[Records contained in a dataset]
☆ ☆ ☆ ☆ ☆

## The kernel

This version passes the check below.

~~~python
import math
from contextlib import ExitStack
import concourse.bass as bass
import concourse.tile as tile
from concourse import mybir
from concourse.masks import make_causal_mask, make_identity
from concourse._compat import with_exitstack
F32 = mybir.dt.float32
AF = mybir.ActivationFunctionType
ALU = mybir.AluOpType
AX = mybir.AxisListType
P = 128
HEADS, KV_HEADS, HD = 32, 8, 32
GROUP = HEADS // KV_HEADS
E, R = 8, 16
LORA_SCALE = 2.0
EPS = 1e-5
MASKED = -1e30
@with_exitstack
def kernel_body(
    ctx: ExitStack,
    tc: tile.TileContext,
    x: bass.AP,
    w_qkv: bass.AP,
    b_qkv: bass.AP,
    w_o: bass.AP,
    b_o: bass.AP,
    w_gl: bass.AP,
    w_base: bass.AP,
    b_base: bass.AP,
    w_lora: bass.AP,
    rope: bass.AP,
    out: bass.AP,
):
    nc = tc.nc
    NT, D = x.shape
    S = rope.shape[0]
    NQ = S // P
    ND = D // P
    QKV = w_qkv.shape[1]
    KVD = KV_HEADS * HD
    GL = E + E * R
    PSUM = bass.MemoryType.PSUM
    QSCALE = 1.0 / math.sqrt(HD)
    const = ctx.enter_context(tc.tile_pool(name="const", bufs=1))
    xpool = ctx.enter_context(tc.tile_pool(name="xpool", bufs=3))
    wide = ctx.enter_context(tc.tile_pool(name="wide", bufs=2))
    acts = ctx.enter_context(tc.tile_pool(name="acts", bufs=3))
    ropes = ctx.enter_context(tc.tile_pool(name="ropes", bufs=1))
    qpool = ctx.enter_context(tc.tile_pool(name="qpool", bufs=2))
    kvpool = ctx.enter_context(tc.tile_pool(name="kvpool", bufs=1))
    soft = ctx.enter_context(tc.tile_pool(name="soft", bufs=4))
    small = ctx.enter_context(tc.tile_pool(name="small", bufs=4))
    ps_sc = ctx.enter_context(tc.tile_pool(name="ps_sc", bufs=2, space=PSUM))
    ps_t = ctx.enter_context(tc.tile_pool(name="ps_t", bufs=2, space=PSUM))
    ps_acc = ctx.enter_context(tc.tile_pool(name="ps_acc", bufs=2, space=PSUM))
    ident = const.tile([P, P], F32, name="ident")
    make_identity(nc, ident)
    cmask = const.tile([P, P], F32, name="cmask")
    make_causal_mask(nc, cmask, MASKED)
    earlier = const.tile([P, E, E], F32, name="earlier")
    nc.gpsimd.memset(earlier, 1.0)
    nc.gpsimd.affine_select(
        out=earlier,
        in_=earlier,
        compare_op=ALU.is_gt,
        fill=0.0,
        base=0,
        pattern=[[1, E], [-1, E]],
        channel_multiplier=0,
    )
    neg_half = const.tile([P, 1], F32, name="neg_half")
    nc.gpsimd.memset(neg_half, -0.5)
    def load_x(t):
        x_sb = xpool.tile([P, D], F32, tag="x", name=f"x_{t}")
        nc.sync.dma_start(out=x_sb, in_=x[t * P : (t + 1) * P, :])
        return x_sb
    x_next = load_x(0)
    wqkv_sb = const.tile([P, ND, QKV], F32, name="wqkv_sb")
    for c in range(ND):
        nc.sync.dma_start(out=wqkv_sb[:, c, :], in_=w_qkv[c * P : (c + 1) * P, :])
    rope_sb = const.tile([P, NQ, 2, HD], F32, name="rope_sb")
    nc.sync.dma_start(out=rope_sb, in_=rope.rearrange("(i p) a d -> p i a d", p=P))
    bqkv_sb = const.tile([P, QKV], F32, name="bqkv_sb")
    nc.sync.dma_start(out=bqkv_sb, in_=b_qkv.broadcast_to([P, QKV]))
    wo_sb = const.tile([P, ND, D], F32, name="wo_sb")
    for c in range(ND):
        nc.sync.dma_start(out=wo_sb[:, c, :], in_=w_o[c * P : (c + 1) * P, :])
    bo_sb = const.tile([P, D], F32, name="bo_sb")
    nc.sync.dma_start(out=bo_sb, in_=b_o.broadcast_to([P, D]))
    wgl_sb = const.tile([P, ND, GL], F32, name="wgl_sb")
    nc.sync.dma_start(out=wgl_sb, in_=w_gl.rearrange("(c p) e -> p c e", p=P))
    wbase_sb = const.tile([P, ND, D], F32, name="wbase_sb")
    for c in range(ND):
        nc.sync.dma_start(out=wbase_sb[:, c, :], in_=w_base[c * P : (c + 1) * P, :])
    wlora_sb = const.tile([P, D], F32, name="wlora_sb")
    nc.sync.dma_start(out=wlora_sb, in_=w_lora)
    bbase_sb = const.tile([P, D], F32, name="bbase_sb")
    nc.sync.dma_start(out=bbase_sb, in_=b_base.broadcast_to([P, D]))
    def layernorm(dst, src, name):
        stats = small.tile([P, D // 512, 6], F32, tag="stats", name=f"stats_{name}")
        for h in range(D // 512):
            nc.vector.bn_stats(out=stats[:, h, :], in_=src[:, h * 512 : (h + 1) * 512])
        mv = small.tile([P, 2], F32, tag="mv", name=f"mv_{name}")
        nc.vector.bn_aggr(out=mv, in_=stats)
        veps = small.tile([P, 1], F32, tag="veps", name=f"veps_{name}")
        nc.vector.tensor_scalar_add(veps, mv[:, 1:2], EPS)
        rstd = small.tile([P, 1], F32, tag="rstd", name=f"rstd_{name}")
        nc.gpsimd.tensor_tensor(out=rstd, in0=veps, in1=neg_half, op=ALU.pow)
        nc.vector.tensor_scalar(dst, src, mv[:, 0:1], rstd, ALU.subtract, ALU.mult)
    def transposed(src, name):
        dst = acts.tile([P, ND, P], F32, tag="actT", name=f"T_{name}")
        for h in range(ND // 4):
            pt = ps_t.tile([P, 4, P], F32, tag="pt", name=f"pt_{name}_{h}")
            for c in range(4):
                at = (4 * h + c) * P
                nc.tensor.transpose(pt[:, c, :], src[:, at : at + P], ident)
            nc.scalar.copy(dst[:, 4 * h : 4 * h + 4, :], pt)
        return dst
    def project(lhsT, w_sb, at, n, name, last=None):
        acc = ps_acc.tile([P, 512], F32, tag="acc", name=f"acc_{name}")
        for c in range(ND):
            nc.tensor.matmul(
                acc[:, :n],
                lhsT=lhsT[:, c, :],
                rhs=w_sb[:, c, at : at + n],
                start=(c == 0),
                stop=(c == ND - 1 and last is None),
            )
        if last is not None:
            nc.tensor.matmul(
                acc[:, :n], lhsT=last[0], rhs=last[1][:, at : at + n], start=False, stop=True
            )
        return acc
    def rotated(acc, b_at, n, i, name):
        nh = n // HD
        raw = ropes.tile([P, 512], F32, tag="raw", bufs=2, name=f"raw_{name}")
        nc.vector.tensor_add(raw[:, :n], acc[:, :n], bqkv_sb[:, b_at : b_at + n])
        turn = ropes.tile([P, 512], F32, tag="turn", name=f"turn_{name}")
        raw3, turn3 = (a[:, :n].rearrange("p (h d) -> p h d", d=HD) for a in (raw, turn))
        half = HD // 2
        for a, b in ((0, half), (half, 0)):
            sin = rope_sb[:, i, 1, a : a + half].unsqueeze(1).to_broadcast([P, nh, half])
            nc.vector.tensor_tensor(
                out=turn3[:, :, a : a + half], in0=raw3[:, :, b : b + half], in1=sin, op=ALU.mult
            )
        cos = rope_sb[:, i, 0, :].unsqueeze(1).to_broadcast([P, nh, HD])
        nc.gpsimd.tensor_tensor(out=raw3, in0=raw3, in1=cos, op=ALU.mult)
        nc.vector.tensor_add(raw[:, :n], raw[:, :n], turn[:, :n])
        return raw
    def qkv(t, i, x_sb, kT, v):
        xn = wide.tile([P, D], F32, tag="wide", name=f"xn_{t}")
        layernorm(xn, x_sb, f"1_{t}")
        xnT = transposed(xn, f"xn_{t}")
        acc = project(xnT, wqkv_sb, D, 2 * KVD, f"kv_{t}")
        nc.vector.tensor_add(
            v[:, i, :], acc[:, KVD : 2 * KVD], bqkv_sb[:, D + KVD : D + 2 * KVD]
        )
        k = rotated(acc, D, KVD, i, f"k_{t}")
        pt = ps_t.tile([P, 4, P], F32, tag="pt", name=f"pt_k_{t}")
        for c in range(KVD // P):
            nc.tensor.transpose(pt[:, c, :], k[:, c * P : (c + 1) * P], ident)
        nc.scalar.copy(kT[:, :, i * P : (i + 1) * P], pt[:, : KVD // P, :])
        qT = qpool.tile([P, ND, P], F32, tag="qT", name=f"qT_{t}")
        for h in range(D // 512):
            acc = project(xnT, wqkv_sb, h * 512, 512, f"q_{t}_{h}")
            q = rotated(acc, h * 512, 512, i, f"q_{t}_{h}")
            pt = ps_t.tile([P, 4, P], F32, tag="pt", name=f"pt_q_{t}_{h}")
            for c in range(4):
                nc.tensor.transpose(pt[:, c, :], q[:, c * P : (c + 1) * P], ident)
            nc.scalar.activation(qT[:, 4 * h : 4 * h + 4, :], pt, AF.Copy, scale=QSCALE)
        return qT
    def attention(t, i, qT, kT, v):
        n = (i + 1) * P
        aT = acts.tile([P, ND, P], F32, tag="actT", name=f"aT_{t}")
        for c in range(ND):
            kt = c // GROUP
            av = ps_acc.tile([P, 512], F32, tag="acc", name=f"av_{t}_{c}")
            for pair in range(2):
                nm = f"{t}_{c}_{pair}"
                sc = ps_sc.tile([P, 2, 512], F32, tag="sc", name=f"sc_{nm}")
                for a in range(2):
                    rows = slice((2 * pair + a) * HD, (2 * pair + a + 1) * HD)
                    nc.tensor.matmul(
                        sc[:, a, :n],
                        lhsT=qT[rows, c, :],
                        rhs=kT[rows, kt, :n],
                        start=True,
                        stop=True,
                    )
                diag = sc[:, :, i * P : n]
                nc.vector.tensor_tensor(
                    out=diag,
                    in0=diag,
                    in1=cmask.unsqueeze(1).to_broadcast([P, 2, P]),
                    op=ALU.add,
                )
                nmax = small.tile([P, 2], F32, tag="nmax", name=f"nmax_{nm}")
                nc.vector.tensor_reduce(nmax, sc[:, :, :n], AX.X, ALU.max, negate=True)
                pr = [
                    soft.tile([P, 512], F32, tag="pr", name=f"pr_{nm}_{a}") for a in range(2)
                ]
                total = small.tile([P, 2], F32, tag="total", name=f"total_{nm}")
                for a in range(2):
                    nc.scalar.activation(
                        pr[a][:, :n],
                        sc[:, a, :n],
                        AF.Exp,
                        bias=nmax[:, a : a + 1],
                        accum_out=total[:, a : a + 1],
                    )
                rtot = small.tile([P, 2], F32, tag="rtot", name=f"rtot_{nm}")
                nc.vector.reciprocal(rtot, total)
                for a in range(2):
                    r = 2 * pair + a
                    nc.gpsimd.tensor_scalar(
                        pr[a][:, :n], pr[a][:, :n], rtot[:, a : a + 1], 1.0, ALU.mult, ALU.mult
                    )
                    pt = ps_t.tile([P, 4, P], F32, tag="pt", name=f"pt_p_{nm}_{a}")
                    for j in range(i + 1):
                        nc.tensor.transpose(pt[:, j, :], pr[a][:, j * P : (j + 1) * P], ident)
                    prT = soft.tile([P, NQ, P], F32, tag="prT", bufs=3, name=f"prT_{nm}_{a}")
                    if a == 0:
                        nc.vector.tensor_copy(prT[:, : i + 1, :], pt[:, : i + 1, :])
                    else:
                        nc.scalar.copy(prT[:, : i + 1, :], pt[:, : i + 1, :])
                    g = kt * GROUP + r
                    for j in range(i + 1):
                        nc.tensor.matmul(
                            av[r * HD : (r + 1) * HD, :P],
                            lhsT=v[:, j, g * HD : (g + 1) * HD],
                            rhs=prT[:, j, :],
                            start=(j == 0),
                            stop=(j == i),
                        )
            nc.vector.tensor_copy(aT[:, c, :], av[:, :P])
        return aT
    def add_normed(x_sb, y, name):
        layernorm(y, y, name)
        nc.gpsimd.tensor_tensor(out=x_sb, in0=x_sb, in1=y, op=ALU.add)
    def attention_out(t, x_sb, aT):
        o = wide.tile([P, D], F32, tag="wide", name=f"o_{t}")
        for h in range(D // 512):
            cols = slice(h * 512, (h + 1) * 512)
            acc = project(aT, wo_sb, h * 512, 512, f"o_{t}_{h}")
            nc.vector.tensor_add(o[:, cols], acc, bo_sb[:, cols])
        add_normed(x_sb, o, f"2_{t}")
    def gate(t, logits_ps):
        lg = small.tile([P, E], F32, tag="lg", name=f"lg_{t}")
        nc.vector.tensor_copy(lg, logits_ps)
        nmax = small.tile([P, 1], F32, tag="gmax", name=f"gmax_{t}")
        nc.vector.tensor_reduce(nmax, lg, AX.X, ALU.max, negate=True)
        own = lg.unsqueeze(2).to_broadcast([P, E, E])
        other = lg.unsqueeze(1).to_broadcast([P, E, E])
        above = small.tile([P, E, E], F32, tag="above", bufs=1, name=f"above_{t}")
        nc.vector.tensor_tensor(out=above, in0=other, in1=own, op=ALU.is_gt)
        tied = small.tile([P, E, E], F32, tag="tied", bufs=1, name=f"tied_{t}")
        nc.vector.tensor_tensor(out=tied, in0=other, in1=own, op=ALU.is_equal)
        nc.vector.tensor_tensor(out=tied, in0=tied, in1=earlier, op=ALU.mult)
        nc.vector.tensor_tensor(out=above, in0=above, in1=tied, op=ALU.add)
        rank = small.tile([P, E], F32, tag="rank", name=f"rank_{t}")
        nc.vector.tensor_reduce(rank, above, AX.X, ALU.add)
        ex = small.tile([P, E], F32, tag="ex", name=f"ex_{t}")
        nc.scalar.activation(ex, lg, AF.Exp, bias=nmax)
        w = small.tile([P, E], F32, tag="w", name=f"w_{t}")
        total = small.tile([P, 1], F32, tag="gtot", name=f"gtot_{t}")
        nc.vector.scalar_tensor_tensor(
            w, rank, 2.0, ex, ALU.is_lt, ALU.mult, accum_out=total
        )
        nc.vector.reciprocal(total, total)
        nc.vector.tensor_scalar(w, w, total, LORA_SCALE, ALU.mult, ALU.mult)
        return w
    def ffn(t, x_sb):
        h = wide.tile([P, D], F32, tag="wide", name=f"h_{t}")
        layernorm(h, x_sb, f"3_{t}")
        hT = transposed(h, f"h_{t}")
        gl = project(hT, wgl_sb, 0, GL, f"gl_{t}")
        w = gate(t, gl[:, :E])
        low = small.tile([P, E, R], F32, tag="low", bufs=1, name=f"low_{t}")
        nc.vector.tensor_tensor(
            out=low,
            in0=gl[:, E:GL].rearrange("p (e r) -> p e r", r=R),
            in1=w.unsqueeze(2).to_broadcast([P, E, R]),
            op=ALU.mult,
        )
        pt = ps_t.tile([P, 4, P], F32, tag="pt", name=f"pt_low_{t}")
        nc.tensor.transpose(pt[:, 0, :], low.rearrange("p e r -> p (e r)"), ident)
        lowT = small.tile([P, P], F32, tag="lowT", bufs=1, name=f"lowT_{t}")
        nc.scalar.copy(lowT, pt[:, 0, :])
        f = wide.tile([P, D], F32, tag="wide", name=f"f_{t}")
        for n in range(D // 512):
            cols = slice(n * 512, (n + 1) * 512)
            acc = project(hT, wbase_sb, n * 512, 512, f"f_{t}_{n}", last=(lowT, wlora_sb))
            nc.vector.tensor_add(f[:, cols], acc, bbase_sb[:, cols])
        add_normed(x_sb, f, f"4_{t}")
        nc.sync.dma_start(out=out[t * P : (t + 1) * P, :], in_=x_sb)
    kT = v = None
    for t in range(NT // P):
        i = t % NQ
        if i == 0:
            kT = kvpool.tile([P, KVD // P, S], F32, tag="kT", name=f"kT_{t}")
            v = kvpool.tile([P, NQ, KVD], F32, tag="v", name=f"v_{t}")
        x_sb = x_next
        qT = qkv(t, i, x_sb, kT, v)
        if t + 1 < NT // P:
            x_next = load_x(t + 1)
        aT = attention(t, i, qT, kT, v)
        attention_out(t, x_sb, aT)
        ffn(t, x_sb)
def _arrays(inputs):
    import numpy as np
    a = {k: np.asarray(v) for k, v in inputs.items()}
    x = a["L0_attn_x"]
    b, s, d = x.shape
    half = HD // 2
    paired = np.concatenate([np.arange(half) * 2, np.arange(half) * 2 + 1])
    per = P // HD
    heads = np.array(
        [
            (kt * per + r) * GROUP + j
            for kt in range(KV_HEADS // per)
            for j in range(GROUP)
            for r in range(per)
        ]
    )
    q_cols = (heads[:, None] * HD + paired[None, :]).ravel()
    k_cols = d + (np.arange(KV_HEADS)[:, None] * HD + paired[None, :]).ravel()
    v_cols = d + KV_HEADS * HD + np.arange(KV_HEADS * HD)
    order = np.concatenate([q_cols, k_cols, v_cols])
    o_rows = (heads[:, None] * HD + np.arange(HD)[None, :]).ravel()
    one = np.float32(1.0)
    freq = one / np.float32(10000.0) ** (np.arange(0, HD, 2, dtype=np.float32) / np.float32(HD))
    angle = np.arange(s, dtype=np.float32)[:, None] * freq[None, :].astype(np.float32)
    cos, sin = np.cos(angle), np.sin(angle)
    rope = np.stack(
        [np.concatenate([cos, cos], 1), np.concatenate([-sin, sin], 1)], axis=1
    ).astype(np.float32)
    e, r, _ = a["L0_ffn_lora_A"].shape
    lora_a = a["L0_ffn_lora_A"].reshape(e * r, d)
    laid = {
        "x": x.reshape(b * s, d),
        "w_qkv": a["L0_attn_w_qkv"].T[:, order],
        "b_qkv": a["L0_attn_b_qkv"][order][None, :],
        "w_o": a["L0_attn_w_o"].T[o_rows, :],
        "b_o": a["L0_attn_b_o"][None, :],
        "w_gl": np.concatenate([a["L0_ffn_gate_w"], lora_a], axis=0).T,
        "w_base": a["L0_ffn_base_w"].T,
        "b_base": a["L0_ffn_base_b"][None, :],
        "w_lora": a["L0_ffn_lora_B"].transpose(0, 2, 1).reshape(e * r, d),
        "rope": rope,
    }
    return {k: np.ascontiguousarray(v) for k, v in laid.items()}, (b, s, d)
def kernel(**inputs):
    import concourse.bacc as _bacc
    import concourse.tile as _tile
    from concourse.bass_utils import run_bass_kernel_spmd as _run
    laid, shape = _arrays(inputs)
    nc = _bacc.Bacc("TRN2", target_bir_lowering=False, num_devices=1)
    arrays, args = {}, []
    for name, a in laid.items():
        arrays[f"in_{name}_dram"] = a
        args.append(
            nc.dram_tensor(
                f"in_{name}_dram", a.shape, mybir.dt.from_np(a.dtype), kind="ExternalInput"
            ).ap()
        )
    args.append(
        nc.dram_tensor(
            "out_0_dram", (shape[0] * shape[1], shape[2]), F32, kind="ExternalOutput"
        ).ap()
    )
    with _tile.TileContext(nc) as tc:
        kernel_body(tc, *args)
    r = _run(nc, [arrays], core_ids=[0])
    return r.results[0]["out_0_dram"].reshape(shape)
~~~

☆ ☆ ☆ ☆ ☆

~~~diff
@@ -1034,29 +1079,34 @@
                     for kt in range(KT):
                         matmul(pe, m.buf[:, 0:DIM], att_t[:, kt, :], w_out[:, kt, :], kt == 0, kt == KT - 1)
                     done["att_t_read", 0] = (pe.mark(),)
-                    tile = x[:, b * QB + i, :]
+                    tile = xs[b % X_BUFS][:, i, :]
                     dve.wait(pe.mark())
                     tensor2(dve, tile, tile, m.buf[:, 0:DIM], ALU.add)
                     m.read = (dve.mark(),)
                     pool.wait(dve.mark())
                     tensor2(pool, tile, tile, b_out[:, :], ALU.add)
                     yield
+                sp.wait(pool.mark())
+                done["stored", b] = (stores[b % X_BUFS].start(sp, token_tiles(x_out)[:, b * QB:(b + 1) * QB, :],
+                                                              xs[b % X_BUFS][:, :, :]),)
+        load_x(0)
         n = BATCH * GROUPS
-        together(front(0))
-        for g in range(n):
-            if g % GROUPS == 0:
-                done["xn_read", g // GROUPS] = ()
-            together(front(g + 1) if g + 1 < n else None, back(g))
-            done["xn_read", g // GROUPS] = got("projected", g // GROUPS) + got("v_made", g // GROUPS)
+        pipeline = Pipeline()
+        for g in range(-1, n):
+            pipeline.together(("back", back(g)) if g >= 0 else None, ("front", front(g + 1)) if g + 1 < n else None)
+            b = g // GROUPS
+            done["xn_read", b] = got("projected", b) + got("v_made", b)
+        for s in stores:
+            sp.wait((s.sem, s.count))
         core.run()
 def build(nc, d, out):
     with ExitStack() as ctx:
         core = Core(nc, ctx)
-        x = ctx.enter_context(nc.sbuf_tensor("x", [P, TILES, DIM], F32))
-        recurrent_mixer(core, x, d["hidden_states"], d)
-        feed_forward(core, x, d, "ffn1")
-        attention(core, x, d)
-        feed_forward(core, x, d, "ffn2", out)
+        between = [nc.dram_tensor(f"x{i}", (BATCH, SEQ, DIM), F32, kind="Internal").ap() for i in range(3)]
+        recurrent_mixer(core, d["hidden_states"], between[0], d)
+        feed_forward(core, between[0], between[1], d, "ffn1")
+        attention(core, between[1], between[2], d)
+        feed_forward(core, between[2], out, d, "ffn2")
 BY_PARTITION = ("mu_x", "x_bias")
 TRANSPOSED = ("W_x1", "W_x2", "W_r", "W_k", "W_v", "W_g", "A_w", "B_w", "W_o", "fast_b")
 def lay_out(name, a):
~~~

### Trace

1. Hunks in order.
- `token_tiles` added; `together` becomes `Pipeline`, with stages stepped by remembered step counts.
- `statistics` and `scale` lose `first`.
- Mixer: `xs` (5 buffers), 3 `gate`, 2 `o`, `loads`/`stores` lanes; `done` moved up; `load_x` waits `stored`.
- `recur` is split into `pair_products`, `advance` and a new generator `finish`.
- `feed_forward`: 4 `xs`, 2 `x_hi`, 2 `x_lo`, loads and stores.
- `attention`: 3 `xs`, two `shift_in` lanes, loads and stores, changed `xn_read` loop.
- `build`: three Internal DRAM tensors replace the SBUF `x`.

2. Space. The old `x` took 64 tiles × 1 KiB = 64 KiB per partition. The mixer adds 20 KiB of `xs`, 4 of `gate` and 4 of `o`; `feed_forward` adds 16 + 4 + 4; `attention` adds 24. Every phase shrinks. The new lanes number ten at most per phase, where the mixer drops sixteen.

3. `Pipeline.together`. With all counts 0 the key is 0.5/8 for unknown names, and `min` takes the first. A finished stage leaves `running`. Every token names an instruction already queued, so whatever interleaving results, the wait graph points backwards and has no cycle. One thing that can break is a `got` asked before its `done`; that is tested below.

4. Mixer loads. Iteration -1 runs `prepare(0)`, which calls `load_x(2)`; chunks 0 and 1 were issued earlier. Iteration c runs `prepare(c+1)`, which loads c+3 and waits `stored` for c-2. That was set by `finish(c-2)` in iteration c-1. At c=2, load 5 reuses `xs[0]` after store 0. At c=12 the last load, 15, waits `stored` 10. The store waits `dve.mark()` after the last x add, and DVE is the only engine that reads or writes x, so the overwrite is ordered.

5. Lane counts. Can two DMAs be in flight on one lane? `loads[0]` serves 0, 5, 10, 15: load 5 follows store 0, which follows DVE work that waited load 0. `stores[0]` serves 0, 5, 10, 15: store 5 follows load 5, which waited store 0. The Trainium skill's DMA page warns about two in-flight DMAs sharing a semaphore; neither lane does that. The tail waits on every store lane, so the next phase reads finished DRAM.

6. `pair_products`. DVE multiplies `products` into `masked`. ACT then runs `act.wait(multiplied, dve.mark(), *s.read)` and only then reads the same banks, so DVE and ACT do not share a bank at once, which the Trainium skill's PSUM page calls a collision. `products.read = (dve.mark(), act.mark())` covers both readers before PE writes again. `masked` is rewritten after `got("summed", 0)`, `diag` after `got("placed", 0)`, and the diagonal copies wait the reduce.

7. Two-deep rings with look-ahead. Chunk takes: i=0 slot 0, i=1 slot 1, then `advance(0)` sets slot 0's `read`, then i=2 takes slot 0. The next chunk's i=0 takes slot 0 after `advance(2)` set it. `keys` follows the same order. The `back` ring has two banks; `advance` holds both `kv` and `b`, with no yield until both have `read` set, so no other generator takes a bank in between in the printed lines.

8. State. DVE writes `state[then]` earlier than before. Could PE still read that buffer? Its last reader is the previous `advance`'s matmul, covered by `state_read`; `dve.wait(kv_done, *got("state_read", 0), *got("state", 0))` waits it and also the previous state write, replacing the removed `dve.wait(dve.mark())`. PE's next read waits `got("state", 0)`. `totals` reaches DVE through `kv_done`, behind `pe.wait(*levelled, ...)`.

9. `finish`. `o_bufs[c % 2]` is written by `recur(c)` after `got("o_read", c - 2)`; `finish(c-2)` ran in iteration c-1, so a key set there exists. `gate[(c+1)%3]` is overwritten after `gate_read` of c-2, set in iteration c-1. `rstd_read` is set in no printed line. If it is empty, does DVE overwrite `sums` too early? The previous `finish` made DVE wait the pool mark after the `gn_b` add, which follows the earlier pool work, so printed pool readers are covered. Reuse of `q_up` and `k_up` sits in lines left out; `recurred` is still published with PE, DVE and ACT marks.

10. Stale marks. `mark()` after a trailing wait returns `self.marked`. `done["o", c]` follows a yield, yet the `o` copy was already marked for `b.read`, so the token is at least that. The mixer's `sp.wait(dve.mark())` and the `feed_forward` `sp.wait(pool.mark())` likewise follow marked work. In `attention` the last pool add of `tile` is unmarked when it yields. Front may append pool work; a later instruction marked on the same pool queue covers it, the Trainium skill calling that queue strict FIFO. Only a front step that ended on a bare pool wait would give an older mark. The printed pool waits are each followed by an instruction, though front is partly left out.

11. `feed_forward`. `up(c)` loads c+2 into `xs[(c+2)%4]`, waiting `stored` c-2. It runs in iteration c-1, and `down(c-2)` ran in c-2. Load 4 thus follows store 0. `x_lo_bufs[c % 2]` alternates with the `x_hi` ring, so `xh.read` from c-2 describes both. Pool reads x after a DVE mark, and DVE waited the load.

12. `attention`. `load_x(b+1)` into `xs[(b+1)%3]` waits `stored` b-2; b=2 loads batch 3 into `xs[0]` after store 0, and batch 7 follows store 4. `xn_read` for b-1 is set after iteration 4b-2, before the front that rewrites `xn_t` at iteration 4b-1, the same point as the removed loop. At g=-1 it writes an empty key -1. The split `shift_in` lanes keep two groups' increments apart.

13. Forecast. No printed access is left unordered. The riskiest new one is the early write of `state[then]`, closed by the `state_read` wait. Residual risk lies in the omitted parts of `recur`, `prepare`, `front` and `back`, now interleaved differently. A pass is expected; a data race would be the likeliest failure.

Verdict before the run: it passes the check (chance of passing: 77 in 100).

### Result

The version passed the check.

☆ ☆ ☆ ☆ ☆

◆ **What you will do**
Could you return all lines from the records that include the word "removed"?

◆ **Written reply**
8. State. DVE writes `state[then]` earlier than before. Could PE still read that buffer? Its last reader is the previous `advance`'s matmul, covered by `state_read`; `dve.wait(kv_done, *got("state_read", 0), *got("state", 0))` waits it and also the previous state write, replacing the removed `dve.wait(dve.mark())`. PE's next read waits `got("state", 0)`. `totals` reaches DVE through `kv_done`, behind `pe.wait(*levelled, ...)`.
12. `attention`. `load_x(b+1)` into `xs[(b+1)%3]` waits `stored` b-2; b=2 loads batch 3 into `xs[0]` after store 0, and batch 7 follows store 4. `xn_read` for b-1 is set after iteration 4b-2, before the front that rewrites `xn_t` at iteration 4b-1, the same point as the removed loop. At g=-1 it writes an empty key -1. The split `shift_in` lanes keep two groups' increments apart.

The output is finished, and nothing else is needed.